The Ridge isn’t on board with the Port Authority’s tunnel vision.
Bay Ridge’s community board will not support any of the authority’s proposals to improve cross harbor shipping, because all the plans would burdens on the neighborhood, but the Port Authority can’t say how great those burdens could be.
“Looking at the different alternatives, it does seem like we’re going to be the hub,” said Community Board 10 transportation committee chairwoman Jaynemarie Capetanakis at a March 16 meeting. “It’s something that could potentially change the fabric of the community, so until we have more specific information, we cannot endorse anything at this time.”
The authority has floated 10 different plans to bring more cargo directly across the harbor from New Jersey into Brooklyn, by rail or boat. But every proposal makes use of the 65th Street Rail Yards, and could bring anywhere between a dozen and several hundred trucks to the area on a daily basis.
Port Authority representatives haven’t been able to answer residents’ questions about where the trucks would be going, how much noise trains would make, or how far their vibrations will travel.
A cross-harbor rail tunnel could be the most disruptive infrastructure project in Bay Ridge since Bob Moses plowed under 800 homes and businesses to build a ramp for the Verrazano-Narrows Bridge, board members said.

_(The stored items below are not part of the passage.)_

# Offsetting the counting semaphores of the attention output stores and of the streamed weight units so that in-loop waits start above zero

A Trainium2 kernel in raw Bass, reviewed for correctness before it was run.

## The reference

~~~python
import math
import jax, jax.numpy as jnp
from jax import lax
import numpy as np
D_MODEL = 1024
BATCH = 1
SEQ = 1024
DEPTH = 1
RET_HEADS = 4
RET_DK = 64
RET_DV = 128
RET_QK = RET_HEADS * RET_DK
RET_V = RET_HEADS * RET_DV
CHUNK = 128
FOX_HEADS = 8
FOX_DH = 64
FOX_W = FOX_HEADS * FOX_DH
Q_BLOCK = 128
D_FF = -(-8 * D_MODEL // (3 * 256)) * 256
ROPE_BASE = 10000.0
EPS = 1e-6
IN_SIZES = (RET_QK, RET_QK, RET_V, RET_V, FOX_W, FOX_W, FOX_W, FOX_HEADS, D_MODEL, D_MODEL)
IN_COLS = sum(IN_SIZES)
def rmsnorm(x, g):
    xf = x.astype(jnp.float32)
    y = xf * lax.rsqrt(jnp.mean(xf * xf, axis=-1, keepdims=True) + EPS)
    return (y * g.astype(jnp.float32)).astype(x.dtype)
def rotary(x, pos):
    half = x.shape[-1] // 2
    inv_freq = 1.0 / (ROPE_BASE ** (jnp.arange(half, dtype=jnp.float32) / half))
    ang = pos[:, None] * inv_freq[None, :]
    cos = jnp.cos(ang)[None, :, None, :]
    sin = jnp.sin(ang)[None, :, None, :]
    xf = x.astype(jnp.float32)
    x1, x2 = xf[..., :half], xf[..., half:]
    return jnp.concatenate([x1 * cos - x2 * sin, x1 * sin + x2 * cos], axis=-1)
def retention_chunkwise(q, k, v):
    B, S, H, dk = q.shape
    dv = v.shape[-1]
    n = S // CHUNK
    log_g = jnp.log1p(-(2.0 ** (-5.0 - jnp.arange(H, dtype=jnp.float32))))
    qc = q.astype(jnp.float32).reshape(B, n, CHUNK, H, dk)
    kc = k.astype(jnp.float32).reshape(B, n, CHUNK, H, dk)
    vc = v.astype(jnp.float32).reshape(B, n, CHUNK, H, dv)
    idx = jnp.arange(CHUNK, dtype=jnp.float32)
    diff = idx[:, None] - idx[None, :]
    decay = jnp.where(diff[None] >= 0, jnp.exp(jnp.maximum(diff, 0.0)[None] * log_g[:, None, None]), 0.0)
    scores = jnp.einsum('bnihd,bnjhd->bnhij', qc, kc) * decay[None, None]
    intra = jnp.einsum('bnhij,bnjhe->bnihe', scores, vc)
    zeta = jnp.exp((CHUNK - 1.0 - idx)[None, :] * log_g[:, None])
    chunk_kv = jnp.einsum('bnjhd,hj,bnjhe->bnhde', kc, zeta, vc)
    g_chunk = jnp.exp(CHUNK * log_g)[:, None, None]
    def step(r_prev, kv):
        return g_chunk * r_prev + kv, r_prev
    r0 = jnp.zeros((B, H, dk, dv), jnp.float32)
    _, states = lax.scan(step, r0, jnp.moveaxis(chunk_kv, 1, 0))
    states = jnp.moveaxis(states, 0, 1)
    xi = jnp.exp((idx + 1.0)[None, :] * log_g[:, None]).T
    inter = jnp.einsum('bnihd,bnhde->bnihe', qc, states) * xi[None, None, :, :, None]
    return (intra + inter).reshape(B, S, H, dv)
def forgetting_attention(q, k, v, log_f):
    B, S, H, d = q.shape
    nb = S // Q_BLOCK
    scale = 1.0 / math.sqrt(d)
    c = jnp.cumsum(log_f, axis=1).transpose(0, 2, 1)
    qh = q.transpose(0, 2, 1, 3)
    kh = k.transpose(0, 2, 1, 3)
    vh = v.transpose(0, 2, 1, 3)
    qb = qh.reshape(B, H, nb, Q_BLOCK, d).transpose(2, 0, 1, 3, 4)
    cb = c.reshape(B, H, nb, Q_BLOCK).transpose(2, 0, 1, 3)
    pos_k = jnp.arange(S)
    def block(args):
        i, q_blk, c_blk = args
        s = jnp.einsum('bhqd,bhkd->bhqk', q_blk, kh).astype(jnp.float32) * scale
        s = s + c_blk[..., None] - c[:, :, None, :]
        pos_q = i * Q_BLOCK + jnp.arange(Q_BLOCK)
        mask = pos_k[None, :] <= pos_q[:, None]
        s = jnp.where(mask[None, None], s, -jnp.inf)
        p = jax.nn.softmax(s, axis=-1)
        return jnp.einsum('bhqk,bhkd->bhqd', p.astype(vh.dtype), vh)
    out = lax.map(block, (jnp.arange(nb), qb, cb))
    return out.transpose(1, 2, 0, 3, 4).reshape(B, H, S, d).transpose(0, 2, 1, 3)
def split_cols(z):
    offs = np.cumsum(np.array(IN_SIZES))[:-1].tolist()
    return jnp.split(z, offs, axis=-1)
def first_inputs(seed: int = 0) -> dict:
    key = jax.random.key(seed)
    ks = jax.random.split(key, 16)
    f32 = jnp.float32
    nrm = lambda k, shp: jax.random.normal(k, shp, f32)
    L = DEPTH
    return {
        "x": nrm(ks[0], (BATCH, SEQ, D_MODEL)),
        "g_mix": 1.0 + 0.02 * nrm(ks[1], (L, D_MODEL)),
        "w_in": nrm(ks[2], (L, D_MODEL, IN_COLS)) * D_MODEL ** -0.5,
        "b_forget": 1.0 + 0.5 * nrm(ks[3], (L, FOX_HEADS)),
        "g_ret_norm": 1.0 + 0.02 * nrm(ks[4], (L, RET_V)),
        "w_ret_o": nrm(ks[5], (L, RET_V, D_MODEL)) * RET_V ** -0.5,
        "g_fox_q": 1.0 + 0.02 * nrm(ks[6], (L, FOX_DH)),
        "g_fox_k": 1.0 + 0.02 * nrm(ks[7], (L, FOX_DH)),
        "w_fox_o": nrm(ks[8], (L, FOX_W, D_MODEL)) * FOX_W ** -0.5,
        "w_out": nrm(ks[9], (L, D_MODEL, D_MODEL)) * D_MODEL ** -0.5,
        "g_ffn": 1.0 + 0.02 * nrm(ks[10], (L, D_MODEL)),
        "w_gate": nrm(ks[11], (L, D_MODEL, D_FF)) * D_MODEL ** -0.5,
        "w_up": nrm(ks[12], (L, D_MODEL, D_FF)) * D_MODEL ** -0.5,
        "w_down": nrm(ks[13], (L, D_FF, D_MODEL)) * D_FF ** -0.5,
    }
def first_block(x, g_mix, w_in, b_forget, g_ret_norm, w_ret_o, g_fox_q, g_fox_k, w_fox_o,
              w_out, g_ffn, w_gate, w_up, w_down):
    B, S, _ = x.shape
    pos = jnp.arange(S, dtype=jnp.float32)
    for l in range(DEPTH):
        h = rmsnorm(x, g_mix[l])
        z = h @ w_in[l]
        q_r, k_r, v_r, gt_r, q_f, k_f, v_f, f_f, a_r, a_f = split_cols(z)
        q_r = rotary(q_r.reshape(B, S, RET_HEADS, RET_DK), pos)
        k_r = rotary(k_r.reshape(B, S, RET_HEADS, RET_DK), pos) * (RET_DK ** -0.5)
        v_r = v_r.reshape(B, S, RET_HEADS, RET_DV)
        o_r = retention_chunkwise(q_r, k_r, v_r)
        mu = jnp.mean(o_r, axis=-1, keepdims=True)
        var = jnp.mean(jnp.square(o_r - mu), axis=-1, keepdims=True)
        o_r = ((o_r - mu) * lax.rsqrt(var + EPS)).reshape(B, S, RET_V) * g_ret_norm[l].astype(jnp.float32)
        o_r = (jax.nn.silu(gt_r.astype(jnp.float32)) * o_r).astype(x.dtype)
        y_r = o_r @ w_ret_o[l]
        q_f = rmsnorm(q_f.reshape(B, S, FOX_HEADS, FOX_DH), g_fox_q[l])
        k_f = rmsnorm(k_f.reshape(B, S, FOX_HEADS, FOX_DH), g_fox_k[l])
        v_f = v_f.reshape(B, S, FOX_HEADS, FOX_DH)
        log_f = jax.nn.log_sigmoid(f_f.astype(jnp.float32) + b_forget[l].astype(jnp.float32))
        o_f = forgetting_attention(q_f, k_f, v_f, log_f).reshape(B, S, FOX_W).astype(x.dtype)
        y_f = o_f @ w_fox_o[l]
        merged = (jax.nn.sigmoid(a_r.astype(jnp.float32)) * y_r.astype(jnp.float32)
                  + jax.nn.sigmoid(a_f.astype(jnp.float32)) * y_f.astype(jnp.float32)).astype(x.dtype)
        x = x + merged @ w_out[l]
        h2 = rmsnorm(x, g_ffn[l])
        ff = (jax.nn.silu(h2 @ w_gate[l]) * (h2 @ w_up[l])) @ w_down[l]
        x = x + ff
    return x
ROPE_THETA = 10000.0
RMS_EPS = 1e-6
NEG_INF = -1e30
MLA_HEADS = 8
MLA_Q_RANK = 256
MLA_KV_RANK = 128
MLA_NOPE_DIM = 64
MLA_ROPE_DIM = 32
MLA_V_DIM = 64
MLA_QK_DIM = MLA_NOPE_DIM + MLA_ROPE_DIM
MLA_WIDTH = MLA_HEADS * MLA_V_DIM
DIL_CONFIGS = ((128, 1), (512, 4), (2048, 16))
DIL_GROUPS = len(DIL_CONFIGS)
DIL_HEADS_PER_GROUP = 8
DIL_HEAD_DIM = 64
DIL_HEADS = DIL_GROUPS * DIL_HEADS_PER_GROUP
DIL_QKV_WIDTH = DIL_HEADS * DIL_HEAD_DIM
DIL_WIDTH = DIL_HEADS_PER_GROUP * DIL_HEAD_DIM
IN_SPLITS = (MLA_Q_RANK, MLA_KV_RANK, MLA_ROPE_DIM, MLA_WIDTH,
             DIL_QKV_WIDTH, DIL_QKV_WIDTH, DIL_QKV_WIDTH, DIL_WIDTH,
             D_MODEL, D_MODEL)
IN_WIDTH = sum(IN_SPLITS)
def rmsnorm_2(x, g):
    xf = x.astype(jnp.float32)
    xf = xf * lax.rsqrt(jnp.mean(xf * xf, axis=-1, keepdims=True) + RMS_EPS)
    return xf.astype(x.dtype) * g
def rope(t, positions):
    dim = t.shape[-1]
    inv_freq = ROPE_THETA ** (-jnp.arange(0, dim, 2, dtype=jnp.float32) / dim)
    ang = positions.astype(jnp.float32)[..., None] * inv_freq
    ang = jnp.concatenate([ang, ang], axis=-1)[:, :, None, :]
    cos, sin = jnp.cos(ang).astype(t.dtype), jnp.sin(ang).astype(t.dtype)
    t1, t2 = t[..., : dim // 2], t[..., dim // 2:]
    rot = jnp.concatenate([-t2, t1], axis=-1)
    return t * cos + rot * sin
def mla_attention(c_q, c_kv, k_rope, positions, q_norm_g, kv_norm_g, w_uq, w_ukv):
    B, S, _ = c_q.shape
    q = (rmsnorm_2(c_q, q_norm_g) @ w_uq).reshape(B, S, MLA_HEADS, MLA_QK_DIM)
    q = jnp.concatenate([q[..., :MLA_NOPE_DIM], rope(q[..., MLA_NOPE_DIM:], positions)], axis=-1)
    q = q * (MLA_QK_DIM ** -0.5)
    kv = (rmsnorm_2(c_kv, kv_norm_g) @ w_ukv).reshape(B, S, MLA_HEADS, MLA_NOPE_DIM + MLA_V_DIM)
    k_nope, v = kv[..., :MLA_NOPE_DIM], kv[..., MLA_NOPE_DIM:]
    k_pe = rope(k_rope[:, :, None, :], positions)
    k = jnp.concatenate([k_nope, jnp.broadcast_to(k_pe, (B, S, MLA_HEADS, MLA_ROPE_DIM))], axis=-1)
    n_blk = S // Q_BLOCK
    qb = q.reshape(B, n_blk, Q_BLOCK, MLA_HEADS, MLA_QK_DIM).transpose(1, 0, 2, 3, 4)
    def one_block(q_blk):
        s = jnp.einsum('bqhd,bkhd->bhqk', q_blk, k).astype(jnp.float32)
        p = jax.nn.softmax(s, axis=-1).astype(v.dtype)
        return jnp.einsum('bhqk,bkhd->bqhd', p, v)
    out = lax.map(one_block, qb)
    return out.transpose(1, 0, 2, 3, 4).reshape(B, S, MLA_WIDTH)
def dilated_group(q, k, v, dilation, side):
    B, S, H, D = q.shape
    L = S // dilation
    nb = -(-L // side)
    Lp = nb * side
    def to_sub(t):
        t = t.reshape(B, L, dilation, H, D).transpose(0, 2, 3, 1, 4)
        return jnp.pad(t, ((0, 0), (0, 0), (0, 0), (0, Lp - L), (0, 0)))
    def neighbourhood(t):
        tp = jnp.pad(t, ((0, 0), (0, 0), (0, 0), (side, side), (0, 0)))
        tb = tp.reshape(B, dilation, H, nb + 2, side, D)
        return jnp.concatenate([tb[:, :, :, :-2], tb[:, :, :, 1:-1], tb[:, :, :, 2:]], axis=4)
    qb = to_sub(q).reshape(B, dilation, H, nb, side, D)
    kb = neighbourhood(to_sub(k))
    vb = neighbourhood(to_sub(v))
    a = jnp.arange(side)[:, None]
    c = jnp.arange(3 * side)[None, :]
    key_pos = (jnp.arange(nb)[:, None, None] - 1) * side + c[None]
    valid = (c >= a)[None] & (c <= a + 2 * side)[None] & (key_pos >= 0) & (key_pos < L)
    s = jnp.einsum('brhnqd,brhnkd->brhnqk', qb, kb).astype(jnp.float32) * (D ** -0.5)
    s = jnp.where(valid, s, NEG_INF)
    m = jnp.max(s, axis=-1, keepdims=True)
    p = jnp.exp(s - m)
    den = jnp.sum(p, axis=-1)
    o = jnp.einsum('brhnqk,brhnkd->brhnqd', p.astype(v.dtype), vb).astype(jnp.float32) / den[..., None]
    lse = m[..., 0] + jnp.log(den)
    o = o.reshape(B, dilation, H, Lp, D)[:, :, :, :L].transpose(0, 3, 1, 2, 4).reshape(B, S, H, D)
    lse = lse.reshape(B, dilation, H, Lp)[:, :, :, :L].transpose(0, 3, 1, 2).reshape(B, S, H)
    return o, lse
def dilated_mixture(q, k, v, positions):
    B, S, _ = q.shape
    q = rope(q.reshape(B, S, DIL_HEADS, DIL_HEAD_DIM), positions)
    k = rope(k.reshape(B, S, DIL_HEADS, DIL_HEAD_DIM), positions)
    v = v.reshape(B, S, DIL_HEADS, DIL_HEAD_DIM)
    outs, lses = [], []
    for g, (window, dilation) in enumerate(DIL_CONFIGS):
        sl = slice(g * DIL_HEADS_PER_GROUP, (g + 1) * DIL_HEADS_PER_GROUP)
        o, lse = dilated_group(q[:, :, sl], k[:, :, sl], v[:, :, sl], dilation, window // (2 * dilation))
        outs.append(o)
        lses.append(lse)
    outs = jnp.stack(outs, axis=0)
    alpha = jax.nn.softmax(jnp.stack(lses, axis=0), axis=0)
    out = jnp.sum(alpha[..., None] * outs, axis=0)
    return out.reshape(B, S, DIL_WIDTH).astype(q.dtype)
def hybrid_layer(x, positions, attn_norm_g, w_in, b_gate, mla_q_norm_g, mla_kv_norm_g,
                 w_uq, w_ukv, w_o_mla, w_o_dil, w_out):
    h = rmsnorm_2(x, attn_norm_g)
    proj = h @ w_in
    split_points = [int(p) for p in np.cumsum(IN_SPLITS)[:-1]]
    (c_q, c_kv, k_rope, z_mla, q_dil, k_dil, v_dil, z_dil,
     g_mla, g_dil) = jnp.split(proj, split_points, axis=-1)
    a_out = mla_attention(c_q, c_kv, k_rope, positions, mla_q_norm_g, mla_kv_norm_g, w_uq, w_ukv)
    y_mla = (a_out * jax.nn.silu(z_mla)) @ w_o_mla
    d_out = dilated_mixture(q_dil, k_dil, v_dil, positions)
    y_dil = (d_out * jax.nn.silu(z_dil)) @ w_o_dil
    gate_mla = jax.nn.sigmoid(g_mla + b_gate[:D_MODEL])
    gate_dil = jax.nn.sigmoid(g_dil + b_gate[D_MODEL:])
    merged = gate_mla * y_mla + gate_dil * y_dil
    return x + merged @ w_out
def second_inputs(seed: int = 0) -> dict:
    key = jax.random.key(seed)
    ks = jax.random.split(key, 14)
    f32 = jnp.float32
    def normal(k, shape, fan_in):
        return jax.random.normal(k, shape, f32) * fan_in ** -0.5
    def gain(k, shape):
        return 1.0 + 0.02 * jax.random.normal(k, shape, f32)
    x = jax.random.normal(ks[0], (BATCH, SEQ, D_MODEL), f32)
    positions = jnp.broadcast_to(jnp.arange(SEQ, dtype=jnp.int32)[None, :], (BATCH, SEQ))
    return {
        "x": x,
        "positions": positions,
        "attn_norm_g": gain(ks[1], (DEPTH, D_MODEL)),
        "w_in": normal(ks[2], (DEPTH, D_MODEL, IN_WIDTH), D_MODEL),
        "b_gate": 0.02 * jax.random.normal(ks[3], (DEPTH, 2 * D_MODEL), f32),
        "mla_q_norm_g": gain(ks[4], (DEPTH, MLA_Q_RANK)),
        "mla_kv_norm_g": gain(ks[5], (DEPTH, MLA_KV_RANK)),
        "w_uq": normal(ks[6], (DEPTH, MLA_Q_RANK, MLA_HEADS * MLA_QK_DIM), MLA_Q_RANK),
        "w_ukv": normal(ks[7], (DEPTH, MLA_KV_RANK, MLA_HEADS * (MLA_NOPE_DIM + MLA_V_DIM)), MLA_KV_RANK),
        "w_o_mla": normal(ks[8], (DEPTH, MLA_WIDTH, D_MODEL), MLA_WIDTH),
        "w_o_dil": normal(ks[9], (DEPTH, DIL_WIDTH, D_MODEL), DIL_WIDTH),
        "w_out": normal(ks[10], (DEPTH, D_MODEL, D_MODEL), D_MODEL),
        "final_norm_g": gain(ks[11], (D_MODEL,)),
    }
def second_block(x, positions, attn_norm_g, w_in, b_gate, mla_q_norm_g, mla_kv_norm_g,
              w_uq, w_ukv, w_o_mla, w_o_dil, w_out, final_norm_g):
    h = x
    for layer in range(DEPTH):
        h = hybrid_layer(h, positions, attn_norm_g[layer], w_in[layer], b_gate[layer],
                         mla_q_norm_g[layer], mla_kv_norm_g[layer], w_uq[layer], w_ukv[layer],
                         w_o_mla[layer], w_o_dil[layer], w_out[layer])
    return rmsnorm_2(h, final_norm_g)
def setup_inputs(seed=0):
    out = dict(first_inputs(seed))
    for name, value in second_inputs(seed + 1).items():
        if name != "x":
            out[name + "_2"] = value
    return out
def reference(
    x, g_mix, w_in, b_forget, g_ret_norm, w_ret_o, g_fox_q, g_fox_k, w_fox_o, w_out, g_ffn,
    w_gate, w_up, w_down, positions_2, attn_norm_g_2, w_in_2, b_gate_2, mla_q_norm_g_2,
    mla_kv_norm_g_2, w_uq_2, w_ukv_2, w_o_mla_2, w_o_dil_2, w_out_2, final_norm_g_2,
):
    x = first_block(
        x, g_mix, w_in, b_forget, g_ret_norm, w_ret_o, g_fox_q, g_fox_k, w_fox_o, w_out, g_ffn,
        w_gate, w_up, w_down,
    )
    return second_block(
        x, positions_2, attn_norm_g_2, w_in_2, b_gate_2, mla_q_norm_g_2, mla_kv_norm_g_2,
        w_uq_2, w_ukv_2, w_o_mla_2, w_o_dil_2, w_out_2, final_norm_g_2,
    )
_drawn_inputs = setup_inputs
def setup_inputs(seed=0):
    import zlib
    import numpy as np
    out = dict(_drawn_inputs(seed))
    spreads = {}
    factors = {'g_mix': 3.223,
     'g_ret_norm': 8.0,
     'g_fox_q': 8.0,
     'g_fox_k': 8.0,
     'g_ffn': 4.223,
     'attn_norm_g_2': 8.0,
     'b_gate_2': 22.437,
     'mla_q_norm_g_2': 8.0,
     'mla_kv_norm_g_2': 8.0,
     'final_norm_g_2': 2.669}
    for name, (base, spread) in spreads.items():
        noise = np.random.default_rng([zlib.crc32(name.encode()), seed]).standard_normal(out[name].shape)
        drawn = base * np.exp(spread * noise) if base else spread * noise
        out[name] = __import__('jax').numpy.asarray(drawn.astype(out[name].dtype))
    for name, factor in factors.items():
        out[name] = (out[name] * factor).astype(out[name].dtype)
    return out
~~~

“This is probably the biggest thing this community has ever faced,” said CB10 chairman Brian Kieran.
The board filed a formal response to the Port Authority’s plans on March 19 — endorsing no proposal but singling out five it would like the authority to investigate further in subsequent impact studies — two options for floating cargo across the harbor, two tunnel options, and doing nothing at all.
But the committee is leaning toward the cheapest alternatives that would bring the fewest number of trucks to Bay Ridge.
“Looking over the five float choices, two stood out for us — rail car float and truck float — which present the lowest tech and the lowest cost and make the best use of the systems available,” Capetanakis said.
Residents are split on whether the they support the Port Authority’s push to bolster cross-harbor shipping, but many consider it a fait accompli that the Authority will enact some plan. But not longtime board member Allen Bortnick — architect of the “Bortnick Plan” to enhance pedestrian safety at the intersection of 86th Street and Fourth Avenue — who suggested the Port Authority 86 the tunnel plan and instead entice truckers to use existing crossings by lowering tolls overnight.
Other board members said that plan would create problems of its own, including necessitating a staging area where trucks could wait out the higher-toll peak hours.
A Port Authority spokesman said the authority is not considering new plans.
The bi-state agency stopped collecting public comment on its plans on March 20, and it plans to use the responses it received to pare down its list of proposals before a deeper environmental-impact review of the remainder this summer, according to a Port Authority spokesman.